どんな動物になりたいか絵を描いて自己紹介

 「いろんなとこに行ってみたいから鳥になりたい」「うさぎの耳のように様々な情報をもつセンサーをはりたい」。他にもクラゲやクリオネなど、なりたいものは様々。知らない人同士交流を深め肩に力の入っていた学生達も緊張のほぐれる時間となった。

あなたは怒っていませんか?

 交流も深まったところで、最初のお題「叱る」「叱られる」についてどう思うか印象を聞いた。「叱るについての印象は、自分を否定されているようで良いイメージはない」(渡辺さん)、一方で「社会人になると叱ってもらえなくなるから嬉しい。指導してもらえている」(平手さん)など、学生と大人で叱るについてマイナス、プラスの印象に分かれた。

同じ叱るでも大人と学生には違いが

 ここでファシリテーターから、叱ると怒るの違いについて説明が入った。

・自分の感情のままぶつけるのが怒る
・相手を思い指導するのが叱る

 これを前提に、2つ目のセッションはためになった叱り方や逆にまだ納得いかず心の中にある叱られたことなど、今までで印象に残っている叱られた経験について話し合った。

人種に関係なく言えること

 私のグループでは、「中国の人にやってはいけないことは人前で叱ること。人種に関係なく叱るシチュエーションは考えなくてはならない」「呼び出しをくらい、長々と叱られた」など、ここから納得のいく叱り方の共通点を導き出し、前提として人格否定はしてはいけない、叱る場所や叱る長さなどが指摘された。

叱るって難しい

 次に今回の最大の議題である納得のいく叱かり方について話し合った。お題は4パターン、1班に一つ。ロールプレイング形式で設定の書かれたお題に沿ってその場で寸劇してもらった。

叱る寸劇も

2班「小さなミスの続く後輩に対して叱れ」
 上司から後輩に静かに語りかけるように始まった。どうやって約束させるか、また、どこをミスしたのか自分で気づかせるなど、対処法の手助けを意識した寸劇だった。「次、期待してる」など、指摘するだけでなく励ますセリフも伺えた。

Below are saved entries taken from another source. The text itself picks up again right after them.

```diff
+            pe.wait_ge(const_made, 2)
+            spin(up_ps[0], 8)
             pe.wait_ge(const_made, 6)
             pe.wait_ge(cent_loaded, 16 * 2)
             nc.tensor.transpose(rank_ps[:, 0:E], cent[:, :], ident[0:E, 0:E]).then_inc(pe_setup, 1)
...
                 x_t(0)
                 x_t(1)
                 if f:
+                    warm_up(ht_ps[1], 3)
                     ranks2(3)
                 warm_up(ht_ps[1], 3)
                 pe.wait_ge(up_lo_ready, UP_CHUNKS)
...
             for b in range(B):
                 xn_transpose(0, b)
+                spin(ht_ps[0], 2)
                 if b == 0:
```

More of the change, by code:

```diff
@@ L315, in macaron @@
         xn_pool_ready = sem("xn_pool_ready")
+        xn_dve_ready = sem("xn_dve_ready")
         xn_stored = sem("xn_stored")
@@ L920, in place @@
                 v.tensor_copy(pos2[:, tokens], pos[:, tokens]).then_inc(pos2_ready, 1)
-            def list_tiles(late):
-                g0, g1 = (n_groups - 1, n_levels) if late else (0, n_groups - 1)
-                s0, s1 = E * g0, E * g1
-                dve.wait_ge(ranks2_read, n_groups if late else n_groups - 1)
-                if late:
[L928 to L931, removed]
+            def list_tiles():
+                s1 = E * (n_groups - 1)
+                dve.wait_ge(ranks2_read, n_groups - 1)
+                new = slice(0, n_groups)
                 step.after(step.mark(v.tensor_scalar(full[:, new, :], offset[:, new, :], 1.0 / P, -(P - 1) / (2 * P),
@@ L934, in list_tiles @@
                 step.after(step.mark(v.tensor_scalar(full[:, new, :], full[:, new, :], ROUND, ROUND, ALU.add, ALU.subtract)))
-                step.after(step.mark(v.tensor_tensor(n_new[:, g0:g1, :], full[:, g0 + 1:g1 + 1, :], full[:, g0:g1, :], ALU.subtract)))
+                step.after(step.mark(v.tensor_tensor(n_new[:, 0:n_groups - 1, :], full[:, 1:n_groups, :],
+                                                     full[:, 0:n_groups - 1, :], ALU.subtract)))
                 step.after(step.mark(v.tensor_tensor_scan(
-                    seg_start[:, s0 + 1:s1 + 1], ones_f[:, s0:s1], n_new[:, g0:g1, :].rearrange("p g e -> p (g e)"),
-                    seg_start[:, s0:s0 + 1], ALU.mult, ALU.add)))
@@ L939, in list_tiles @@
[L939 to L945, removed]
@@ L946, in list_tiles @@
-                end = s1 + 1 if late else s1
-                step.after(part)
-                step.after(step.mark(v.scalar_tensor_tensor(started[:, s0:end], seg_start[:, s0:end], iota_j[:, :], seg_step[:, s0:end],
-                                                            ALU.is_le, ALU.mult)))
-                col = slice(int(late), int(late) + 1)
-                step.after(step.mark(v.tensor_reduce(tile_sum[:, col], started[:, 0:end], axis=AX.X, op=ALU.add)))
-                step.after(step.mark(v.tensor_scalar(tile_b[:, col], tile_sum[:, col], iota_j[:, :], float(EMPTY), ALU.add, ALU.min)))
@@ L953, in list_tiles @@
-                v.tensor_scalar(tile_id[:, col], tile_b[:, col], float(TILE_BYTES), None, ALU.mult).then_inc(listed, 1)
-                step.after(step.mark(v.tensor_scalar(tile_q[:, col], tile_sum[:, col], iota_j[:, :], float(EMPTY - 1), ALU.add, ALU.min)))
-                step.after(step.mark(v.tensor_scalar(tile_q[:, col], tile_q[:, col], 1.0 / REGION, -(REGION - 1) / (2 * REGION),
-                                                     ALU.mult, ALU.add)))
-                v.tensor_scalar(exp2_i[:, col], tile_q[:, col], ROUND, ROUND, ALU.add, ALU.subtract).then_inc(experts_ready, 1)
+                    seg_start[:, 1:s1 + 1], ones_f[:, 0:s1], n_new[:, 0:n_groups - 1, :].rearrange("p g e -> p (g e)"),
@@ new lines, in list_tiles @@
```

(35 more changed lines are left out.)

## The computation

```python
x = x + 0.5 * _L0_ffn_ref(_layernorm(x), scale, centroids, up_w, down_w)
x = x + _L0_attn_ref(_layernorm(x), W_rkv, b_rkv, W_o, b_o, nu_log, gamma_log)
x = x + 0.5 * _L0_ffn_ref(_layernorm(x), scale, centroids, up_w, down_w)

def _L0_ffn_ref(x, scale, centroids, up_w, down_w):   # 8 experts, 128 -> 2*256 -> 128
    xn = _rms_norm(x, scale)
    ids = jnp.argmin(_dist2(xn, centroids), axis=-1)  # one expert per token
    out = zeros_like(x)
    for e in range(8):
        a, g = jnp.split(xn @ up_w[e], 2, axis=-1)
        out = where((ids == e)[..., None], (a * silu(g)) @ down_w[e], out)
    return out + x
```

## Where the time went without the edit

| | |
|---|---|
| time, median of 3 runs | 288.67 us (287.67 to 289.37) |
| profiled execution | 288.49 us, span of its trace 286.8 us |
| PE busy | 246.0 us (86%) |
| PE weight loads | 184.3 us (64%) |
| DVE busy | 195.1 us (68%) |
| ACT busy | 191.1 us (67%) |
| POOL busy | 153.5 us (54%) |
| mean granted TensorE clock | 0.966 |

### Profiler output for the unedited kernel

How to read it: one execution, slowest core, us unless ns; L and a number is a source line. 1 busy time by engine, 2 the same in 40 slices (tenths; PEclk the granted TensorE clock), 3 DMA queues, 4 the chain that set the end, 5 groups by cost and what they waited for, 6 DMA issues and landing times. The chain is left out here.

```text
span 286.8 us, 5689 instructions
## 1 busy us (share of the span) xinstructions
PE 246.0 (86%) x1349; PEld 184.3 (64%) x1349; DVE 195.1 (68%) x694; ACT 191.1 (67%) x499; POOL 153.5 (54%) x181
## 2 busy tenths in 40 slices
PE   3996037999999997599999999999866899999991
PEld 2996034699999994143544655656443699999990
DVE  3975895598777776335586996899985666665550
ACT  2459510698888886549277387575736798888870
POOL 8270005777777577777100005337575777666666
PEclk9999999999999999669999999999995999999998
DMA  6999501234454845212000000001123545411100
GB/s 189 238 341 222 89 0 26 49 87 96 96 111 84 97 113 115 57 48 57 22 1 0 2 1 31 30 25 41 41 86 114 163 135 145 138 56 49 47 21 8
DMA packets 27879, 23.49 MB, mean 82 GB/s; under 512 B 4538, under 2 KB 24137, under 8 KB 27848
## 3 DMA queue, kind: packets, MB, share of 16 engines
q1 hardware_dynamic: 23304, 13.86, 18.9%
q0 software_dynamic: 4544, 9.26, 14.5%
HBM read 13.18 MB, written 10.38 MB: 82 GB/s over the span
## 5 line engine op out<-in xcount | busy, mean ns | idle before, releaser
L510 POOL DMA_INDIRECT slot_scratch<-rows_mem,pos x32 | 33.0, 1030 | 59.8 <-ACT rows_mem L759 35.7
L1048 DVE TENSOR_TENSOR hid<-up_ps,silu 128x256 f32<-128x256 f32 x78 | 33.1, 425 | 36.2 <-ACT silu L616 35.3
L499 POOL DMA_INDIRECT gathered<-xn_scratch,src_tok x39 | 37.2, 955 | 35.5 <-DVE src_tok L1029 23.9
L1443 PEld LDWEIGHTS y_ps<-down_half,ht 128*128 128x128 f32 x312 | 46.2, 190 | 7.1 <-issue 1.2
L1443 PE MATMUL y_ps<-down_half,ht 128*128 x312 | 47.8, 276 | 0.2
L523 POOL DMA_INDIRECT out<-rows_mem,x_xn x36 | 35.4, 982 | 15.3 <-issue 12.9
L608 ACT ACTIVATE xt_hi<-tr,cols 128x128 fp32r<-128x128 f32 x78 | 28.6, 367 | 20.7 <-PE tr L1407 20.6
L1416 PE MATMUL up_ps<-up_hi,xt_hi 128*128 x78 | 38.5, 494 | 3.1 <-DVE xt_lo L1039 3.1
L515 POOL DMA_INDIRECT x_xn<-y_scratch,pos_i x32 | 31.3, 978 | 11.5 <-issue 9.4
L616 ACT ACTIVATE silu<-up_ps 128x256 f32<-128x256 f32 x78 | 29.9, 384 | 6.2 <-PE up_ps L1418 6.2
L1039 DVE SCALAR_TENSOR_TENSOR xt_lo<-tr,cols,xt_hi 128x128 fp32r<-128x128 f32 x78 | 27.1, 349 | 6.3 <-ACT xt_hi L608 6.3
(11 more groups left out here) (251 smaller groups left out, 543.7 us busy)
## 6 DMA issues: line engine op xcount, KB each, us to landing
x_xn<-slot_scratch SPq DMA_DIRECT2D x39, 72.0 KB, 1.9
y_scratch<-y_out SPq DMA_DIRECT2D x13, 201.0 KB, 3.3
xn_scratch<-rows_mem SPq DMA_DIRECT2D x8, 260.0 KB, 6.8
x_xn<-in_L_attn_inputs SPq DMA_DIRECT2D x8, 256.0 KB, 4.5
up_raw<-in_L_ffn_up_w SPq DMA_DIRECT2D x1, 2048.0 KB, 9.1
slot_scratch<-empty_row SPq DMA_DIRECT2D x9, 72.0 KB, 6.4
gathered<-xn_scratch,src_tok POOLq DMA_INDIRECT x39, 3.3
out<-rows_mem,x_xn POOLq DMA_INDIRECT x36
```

4班「飲みすぎて次の日、会議に半分遅刻した後輩に対して叱れ」
 遅刻してきた後輩を上司が飲みに誘い、次の日一緒に遅刻するという他の班と違って叱らないという新しい結果になった。「大事なのは仕事じゃない、上司も部下に弱みを見せるくらいじゃないと」。信頼関係を築く大切さを表した心温まる寸劇だった。

 どの班もドラマのワンシーンのような名演技っぷりで景色まで見えるほどリアルな演出だった。時にしんみりと、時に笑いを入れながら叱る姿は現実と変わらない。シチュエーションを通し叱る難しさが改めて身にしみた。

ロールプレイングも現実と変わらない

叱ることについて考え直す機会となった

 最後全体で気づきを共有した。「怖いことは怒ること、本当の意味で叱るとはどういうことなのかわかった」「ロールプレイングも現実と同じ、ミスや遅刻の背景を理解する大切さを学んだ」など、大人も学生も改めて叱ることについて考え直す機会が多かったようだ。叱りたくないし叱られたくない、それでも叱らなくてはならない時は必ず来る。そんな時自分がどう相手を思い成長させる叱り方をするのかこの企画を通して改めて叱ることについて考えさせられた。